Хан представил себе беззащитные рязанские города, где его ждет богатая добыча, и от предвкушения славной поживы его узенькие глазки и вовсе превратились в щелочки. Однако следующие слова гостя тут же отрезвили его.

– Лжет Ярослав, – спокойно заметил тот.

– Зачем так нехорошо о моем зяте говоришь? – с укоризной протянул Юрий Кончакович.

– О бывшем зяте, – уточнил гость. – А говорю, потому как знаю. Ты ныне уже к землям Константина двинулся, а Ярослав еще во Владимире стольном сидит, смерти брата дожидается, – уверенно заявил Данило, выложив на стол свой первый увесистый козырь. – О том мне доподлинно ведомо. Потому и приехал, чтобы упредить тебя как брата – не ходи на Рязань, худо тебе придется.

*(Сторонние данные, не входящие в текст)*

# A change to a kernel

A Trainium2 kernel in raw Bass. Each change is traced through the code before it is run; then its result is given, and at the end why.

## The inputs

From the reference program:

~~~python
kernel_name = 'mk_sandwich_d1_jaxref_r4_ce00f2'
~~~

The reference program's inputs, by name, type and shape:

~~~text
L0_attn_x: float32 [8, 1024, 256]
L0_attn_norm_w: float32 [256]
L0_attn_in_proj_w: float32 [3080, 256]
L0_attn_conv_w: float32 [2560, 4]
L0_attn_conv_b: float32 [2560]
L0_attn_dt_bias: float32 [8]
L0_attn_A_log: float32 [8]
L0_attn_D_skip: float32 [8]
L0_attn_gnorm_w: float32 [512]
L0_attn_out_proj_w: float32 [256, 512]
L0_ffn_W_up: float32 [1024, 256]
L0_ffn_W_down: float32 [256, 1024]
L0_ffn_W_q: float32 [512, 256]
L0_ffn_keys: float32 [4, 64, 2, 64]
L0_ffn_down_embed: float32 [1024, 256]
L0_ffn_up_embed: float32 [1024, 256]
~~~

– А тебе откуда это ведомо? – насторожился хозяин.

– Были у меня гости от Константина. Совсем недавно уехали. Они и сказывали.

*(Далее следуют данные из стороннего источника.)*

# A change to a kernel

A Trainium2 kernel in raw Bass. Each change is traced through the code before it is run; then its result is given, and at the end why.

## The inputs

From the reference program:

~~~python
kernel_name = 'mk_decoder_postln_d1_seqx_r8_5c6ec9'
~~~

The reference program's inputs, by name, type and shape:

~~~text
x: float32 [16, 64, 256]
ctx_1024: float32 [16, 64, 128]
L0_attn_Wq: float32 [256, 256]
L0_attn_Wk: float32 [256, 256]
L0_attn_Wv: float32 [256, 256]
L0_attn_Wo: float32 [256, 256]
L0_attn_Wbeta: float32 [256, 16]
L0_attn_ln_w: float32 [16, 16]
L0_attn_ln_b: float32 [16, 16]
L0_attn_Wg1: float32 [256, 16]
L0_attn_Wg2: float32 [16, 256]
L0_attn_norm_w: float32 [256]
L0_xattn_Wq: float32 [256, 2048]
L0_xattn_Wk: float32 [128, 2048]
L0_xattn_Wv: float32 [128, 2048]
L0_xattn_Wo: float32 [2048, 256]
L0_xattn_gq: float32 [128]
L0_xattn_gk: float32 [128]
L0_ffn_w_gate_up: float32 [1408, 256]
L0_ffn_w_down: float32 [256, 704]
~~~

– Ну, они и солгать могли, – протянул Кончакович задумчиво. – Или, может, просто рязанец меня боится, потому и попросил тебя со мной поговорить, от набега удержать.

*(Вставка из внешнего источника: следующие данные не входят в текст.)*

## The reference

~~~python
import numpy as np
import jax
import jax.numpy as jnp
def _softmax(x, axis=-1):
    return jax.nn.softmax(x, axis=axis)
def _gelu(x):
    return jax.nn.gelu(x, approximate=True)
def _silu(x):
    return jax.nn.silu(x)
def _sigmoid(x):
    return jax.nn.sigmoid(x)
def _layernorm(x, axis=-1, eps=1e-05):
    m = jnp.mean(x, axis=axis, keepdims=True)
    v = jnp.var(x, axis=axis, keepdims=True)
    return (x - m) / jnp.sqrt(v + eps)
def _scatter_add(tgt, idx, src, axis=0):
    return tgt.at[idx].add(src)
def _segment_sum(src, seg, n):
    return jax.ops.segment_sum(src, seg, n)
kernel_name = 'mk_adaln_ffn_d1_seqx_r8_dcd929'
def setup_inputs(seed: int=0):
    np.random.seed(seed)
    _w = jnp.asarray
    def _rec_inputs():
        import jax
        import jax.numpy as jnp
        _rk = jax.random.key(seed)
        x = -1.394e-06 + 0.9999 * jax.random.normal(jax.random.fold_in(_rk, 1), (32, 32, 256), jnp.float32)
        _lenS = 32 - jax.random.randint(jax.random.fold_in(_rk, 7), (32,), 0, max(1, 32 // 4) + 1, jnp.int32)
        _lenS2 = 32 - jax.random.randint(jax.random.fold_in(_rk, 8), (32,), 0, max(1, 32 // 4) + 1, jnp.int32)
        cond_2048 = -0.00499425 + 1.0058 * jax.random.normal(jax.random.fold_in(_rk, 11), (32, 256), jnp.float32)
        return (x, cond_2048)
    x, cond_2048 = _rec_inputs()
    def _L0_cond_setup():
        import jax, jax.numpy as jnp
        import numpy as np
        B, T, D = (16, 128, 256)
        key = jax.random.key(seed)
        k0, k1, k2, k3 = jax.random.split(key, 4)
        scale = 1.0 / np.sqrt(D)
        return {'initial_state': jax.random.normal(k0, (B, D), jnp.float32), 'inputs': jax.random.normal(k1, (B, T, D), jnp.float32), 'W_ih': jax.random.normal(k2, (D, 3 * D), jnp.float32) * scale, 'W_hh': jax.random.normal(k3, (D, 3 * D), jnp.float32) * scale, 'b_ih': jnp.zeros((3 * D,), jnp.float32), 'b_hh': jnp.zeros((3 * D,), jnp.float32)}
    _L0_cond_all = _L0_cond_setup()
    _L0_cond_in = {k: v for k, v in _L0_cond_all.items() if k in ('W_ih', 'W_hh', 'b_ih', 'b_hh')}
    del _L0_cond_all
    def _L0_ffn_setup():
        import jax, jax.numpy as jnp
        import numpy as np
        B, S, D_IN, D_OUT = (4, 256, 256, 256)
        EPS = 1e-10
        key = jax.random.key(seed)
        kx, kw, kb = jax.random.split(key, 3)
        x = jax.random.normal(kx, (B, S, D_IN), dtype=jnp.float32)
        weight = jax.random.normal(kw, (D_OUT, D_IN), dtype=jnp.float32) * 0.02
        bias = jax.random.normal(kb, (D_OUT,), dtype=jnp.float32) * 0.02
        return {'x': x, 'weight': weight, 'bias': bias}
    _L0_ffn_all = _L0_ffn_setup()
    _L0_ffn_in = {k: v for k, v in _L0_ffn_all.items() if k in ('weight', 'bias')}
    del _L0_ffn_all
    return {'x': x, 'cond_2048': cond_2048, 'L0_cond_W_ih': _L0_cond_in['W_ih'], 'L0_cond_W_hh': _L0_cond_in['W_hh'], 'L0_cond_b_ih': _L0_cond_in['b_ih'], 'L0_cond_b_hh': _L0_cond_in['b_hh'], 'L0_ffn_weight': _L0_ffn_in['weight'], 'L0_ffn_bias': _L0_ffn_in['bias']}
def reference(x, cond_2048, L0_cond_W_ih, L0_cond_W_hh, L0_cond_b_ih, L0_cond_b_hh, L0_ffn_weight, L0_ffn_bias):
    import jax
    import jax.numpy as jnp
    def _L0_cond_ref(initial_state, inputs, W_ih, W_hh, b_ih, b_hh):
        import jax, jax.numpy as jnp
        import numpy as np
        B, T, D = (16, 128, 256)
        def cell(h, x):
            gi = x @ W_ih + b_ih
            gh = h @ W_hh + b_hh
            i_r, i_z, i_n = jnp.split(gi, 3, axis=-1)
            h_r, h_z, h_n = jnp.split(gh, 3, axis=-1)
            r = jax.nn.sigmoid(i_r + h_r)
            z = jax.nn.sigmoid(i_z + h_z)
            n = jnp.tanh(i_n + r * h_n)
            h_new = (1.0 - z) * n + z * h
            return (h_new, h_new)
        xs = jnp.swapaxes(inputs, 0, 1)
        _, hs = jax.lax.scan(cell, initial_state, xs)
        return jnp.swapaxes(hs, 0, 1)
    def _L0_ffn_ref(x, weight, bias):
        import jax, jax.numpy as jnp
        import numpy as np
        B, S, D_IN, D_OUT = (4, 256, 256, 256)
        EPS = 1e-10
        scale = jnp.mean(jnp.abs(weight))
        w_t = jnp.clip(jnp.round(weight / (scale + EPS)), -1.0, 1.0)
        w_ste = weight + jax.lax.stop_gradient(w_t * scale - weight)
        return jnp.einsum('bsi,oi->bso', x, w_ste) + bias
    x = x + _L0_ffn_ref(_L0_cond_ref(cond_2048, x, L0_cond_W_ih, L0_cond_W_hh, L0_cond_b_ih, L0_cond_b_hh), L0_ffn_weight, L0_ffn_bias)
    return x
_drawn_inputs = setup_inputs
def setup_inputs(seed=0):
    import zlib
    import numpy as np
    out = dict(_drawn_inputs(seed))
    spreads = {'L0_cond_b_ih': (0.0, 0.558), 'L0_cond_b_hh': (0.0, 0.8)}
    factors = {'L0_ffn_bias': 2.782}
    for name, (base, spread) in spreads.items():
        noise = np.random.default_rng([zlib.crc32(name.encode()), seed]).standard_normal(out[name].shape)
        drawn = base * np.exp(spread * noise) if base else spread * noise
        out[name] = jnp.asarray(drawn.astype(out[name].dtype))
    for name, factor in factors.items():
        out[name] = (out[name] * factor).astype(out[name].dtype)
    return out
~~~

Предположение хана било в самое яблочко, но Данило Кобякович виду в том не подал и догадку Юрия решительно отмел:

– Они совсем об ином толковать приезжали. Князь Константин хочет ныне водный путь открыть, чтобы купцы все товары везли чрез его княжество. О том и уговаривались. Ему без меня никак нельзя. Я же как раз в низовьях Дона кочую. Ну а далее его воины караваны торговые беречь станут.

35

Лето 6692-е – 1184 год от рождества Христова.

36

Лето 6711-е – 1203 год.

37

Во многих книгах, особенно художественных, когда изображают половцев, говорящих по-русски, то для правдоподобия непременно искажают многие слова, например вместо «князь» – «конязь», вместо «русич» – «урус» и т. д. Сделать это несложно, но тогда их речь была бы сильно затруднена для чтения. Поэтому автор предпочел этот акцент не выставлять так нарочито напоказ, щеголяя глубоким знанием половецкого языка, что было бы к тому же неправдой – с половцами жить, общаться и беседовать ему за всю свою жизнь как-то ни разу не довелось.